The functions of all these parts have been fairly ascertained. That of the marginal spines is of a mechanical nature, and perhaps entirely so, as they are neither sensitive nor glandular, and do not seem to possess any separate or spontaneous motion. The sensitive filaments, on the contrary, are eminently sensitive. Their apices are sometimes divided into two or three points, and, from apex to base, it is impossible to touch them, ever so lightly, without at once acting on the lobes of the leaf and causing them to close. These sentinel filaments, although so sensitive to a slight touch, are less sensitive to prolonged pressure. This difference between the filaments in Dionæa and the glands of Drosera relates to the different habits of the two plants. It has been seen how a slight prolonged pressure acts on the Sundew; but in the Dionæa there is no viscid secretion to detain the insect, which must be caught at once by the rapid closing of the lobes, simultaneously with the slightest touch; for the filaments neither secrete nor absorb, and are, in fact, purely sentinels. The tentacles of Drosera when excited become inflected and aggregated, but this property does not extend to the Dionæa filaments. Drops of water falling on them will not cause the lobes to close, nor blowing upon them strongly. Hence the sentinels are not likely to give a false alarm at a shower of rain or a gale of wind. Neither did the rays of the sun, when concentrated upon the filaments to such a degree as to cause them to be scorched and discoloured, produce any movement.

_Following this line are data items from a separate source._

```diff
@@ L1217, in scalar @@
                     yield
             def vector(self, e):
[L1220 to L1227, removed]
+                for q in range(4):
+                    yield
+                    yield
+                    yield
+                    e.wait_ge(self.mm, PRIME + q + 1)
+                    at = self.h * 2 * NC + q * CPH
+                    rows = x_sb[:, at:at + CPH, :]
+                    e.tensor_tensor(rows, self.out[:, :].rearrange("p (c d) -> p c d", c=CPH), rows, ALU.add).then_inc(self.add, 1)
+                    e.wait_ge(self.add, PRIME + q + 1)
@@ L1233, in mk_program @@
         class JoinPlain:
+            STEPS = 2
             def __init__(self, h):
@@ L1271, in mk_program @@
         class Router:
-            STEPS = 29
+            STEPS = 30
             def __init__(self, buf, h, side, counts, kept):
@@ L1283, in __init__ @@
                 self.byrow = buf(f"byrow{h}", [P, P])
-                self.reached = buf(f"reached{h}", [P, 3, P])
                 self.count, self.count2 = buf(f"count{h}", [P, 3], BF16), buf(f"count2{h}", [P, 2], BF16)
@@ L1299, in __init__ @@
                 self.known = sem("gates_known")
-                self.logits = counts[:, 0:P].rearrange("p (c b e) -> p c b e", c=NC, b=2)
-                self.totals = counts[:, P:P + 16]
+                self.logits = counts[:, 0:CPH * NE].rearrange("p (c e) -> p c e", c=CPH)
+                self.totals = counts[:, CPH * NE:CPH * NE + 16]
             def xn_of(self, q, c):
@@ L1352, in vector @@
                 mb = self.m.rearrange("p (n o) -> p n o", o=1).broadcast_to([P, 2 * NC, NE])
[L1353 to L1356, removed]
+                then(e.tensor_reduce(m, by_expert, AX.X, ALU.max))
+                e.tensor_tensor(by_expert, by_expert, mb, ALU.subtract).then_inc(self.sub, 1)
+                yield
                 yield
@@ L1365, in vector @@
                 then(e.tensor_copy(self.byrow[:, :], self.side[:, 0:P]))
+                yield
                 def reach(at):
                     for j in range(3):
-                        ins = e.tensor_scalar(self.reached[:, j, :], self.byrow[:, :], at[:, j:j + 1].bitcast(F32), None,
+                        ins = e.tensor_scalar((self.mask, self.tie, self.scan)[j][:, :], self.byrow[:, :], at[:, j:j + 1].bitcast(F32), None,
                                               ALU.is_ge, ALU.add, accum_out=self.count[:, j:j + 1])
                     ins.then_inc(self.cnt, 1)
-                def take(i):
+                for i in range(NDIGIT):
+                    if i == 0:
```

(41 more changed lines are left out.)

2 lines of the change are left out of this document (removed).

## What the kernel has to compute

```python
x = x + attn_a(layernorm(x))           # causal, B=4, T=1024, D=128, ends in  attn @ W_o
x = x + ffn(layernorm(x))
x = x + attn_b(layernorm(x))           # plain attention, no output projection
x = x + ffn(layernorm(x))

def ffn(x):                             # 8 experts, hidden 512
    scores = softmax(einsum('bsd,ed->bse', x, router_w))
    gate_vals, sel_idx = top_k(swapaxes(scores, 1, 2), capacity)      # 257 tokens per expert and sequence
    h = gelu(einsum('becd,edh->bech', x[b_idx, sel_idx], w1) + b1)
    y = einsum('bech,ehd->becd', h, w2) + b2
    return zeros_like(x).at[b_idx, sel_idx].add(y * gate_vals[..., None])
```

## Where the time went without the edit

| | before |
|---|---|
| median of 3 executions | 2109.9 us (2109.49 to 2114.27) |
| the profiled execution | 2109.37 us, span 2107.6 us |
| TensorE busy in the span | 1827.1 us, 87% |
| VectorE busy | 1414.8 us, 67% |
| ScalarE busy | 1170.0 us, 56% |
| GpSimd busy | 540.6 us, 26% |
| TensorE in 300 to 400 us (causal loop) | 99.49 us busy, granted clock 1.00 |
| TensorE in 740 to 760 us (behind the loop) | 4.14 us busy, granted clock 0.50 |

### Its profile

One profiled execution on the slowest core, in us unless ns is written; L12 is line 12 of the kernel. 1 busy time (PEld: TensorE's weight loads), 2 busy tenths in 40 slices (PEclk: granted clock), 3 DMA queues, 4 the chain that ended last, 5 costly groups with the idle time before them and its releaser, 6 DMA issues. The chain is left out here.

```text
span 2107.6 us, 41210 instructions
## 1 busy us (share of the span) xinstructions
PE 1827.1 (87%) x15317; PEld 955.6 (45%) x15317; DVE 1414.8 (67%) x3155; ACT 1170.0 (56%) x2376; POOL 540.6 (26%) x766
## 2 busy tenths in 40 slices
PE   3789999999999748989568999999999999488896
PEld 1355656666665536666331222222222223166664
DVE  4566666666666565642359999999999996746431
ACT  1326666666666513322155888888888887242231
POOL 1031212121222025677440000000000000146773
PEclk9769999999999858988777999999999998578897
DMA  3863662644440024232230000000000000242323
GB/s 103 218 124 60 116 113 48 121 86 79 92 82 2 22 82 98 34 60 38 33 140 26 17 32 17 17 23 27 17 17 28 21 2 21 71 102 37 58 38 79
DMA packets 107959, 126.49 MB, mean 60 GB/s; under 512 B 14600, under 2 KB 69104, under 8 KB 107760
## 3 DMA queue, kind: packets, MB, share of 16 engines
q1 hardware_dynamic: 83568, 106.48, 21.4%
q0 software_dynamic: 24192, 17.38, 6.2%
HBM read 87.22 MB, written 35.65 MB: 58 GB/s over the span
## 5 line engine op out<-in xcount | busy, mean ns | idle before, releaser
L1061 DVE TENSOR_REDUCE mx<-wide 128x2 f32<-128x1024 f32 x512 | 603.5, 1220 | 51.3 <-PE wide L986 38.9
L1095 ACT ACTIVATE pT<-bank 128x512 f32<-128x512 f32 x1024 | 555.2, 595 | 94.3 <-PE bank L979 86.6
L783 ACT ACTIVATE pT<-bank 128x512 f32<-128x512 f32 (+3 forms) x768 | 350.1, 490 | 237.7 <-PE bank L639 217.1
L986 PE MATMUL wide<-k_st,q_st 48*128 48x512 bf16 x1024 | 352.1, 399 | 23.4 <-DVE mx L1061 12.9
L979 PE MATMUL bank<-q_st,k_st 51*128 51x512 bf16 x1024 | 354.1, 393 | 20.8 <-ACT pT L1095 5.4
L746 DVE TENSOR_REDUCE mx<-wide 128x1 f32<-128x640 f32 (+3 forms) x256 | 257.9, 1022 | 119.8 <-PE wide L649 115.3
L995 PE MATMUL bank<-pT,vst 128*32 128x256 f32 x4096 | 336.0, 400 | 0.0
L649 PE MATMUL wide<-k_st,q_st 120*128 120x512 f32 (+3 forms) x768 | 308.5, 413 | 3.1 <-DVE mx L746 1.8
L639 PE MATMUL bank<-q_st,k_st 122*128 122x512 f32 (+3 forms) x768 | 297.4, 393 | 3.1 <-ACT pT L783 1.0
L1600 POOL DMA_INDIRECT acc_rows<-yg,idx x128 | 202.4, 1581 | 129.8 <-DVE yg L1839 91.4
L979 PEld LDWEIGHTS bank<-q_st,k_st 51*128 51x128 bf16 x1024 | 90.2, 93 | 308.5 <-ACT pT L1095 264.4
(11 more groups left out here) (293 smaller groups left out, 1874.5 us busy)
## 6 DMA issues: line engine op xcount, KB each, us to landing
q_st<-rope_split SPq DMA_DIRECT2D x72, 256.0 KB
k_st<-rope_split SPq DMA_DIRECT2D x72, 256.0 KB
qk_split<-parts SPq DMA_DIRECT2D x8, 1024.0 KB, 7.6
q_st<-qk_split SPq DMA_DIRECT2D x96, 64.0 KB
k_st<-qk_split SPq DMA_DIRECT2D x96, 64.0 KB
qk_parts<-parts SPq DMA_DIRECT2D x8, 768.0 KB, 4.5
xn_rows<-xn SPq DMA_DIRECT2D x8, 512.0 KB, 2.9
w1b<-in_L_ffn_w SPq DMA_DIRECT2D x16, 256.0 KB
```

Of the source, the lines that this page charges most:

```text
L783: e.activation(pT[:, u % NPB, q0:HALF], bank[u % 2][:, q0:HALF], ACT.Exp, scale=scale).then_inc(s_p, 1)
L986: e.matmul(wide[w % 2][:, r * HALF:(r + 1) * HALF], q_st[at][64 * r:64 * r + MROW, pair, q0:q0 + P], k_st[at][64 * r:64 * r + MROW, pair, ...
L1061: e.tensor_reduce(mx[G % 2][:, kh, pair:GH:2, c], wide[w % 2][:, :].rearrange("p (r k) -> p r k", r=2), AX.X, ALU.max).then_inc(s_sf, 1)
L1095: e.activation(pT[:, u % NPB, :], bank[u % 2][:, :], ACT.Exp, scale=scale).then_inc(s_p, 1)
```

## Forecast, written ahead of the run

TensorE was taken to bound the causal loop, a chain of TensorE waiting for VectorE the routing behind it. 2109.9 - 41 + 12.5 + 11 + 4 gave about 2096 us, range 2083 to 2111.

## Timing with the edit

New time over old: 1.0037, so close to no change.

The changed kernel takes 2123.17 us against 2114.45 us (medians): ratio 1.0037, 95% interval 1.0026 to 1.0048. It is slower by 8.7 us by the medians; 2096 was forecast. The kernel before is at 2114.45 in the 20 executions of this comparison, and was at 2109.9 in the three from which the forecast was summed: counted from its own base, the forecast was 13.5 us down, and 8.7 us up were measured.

The minute glands with which the surface of the leaves is studded have the power of secretion and absorption, but they do not secrete until excited by the presence of animal matter. Other objects placed upon the glands will remain quite dry; but, if a fragment of meat, or a crushed fly, is placed on the surface of the expanded lobes after a time the glands will secrete freely. If the lobes are made to close over an insect, then the glands of the whole surface secrete copiously. Two or three instances are given by Mr. Darwin in proof of this: "On one occasion when a leaf was cut open, on which a small cube of albumen had been placed forty-five hours before, drops rolled off the leaf. On another occasion in which a leaf, with an enclosed bit of roast meat, spontaneously opened after eight days, there was so much secretion in the furrow over the midrib that it trickled down. A large crushed fly was placed on a leaf from which a small portion at the base of one lobe had previously been cut away so that an opening was left, and through this the secretion continued to run down the foot-stalk during nine days—that is, for as long a time as it was observed."